## [TASK TO CARRY OUT]
Taking the listing below, restate word for word each line from the line with "the changed kernel's." to the line with "## What was unexpected in the hardware", ends included, and stop there.

## [STORED DATA]
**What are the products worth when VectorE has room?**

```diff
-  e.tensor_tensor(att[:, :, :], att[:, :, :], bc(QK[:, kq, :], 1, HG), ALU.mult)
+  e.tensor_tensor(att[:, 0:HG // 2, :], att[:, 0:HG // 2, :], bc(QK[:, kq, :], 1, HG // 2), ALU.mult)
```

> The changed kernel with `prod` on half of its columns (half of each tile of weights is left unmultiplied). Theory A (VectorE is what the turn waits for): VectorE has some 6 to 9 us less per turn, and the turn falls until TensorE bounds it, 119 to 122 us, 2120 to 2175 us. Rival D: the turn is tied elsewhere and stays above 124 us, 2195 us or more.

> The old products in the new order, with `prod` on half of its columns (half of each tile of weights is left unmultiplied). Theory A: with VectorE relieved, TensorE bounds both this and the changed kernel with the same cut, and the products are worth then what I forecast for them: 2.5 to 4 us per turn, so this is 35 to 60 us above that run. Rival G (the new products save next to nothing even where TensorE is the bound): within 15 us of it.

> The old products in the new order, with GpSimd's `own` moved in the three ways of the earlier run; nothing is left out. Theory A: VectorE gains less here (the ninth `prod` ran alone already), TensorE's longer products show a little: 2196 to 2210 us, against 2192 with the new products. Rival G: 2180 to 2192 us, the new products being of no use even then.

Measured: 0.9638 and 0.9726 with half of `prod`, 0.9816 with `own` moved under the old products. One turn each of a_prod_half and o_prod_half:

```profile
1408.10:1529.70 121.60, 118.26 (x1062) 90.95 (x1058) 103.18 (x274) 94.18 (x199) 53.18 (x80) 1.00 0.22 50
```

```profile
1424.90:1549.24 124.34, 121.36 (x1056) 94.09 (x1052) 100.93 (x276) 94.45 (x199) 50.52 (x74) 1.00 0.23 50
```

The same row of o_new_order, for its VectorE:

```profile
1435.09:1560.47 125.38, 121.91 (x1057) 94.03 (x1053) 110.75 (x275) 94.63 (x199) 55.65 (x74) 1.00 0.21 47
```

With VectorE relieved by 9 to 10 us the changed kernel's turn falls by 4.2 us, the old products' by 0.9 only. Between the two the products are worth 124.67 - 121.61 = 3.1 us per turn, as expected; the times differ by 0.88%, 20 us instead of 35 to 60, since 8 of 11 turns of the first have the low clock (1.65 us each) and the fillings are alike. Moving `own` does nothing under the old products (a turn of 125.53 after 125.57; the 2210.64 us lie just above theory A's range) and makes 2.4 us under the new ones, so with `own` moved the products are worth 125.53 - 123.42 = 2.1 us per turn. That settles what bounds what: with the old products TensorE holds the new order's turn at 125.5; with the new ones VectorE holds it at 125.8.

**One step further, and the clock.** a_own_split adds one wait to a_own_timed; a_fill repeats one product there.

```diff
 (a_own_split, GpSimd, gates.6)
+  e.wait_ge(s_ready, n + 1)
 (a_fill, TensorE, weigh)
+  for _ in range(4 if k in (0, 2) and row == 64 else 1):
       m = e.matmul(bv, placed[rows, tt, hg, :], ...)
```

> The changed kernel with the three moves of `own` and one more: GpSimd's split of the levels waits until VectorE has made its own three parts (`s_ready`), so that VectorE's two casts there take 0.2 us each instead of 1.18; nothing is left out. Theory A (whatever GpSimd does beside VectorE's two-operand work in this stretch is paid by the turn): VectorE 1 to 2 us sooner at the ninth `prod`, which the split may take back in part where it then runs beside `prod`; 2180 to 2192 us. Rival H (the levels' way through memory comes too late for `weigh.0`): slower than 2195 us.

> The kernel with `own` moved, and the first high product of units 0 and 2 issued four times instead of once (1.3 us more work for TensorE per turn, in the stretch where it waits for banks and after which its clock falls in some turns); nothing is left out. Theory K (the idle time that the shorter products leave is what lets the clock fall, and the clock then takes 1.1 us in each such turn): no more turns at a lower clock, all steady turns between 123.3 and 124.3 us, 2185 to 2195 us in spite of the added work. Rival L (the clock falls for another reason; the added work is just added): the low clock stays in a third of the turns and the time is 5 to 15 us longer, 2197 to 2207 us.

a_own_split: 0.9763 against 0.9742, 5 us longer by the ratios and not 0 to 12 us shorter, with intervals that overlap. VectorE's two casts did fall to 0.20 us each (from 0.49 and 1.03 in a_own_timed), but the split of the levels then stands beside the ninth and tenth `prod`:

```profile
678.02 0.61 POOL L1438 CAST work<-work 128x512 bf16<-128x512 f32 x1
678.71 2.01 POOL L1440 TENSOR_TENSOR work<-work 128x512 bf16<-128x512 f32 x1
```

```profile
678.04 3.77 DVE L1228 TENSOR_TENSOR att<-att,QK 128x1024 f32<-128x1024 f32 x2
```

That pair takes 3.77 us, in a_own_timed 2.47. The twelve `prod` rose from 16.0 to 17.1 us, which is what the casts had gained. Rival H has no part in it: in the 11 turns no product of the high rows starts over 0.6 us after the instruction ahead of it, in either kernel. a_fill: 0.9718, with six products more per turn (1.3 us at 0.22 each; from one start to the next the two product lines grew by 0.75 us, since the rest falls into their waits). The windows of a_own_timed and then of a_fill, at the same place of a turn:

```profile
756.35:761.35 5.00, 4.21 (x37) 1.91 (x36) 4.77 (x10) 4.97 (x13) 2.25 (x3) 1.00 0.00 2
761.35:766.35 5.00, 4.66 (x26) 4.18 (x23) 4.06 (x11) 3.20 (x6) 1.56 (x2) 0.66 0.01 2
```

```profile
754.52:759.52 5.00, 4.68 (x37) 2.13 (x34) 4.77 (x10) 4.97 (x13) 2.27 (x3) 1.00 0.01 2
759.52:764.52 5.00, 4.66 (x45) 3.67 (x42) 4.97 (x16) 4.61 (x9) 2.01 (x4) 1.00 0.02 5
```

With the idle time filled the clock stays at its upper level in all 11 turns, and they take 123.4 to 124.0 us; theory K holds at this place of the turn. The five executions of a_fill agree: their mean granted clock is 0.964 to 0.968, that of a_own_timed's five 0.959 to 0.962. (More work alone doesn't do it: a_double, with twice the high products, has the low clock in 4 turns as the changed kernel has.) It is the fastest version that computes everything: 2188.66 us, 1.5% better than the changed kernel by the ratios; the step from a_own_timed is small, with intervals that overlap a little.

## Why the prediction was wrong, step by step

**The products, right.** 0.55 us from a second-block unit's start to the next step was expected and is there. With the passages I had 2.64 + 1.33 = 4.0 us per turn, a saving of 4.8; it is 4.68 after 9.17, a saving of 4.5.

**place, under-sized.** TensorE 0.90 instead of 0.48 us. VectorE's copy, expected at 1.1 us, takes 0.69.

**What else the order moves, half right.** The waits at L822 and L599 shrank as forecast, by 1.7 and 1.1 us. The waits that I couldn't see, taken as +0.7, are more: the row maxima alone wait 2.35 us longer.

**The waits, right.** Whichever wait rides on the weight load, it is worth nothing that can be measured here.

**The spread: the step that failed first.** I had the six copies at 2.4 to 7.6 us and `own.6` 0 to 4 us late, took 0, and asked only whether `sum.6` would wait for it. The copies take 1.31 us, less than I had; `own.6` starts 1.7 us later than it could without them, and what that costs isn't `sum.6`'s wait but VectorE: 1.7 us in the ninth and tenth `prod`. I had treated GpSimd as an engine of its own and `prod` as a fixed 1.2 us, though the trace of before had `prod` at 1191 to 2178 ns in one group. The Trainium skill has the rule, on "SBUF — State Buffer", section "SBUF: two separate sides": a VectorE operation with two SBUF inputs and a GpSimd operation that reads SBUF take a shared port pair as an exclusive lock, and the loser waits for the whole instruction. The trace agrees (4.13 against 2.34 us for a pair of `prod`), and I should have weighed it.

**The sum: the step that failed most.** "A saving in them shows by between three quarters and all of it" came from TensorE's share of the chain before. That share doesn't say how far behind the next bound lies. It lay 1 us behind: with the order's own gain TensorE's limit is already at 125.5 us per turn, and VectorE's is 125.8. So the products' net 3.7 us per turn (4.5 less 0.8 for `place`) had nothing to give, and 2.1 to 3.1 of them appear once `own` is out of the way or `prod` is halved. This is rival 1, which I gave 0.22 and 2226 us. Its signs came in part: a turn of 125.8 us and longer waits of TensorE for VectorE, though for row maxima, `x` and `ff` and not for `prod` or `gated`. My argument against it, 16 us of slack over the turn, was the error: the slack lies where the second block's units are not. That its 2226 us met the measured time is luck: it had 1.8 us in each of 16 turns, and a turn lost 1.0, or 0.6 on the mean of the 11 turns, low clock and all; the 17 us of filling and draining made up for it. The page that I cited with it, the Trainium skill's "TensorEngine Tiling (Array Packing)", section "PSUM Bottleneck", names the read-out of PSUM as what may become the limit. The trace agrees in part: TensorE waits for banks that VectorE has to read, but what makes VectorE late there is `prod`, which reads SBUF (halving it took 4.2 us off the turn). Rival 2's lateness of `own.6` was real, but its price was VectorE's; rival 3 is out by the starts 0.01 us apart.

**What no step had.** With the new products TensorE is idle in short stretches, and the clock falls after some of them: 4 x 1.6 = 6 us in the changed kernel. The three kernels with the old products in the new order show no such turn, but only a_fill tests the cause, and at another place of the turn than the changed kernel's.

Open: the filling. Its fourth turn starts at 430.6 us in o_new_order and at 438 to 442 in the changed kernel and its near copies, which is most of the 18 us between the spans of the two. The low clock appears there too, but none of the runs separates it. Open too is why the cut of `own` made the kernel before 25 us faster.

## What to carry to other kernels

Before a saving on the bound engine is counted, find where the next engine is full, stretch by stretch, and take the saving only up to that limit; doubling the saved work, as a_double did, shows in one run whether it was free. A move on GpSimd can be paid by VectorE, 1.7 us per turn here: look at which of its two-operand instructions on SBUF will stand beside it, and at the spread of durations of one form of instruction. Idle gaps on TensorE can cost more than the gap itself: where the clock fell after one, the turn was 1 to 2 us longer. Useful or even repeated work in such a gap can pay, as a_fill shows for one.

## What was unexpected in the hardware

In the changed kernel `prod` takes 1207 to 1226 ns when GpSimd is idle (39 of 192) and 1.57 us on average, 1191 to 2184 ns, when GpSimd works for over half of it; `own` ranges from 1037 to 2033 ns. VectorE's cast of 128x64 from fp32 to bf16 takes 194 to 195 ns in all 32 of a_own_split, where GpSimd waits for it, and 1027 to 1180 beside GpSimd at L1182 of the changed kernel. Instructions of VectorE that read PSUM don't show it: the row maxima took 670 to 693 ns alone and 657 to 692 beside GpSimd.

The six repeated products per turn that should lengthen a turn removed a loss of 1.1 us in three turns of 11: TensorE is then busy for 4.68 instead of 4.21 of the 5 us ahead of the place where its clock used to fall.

## [TASK SOLUTION]
**What no step had.** With the new products TensorE is idle in short stretches, and the clock falls after some of them: 4 x 1.6 = 6 us in the changed kernel. The three kernels with the old products in the new order show no such turn, but only a_fill tests the cause, and at another place of the turn than the changed kernel's.

Open: the filling. Its fourth turn starts at 430.6 us in o_new_order and at 438 to 442 in the changed kernel and its near copies, which is most of the 18 us between the spans of the two. The low clock appears there too, but none of the runs separates it. Open too is why the cut of `own` made the kernel before 25 us faster.

## What to carry to other kernels

Before a saving on the bound engine is counted, find where the next engine is full, stretch by stretch, and take the saving only up to that limit; doubling the saved work, as a_double did, shows in one run whether it was free. A move on GpSimd can be paid by VectorE, 1.7 us per turn here: look at which of its two-operand instructions on SBUF will stand beside it, and at the spread of durations of one form of instruction. Idle gaps on TensorE can cost more than the gap itself: where the clock fell after one, the turn was 1 to 2 us longer. Useful or even repeated work in such a gap can pay, as a_fill shows for one.

## What was unexpected in the hardware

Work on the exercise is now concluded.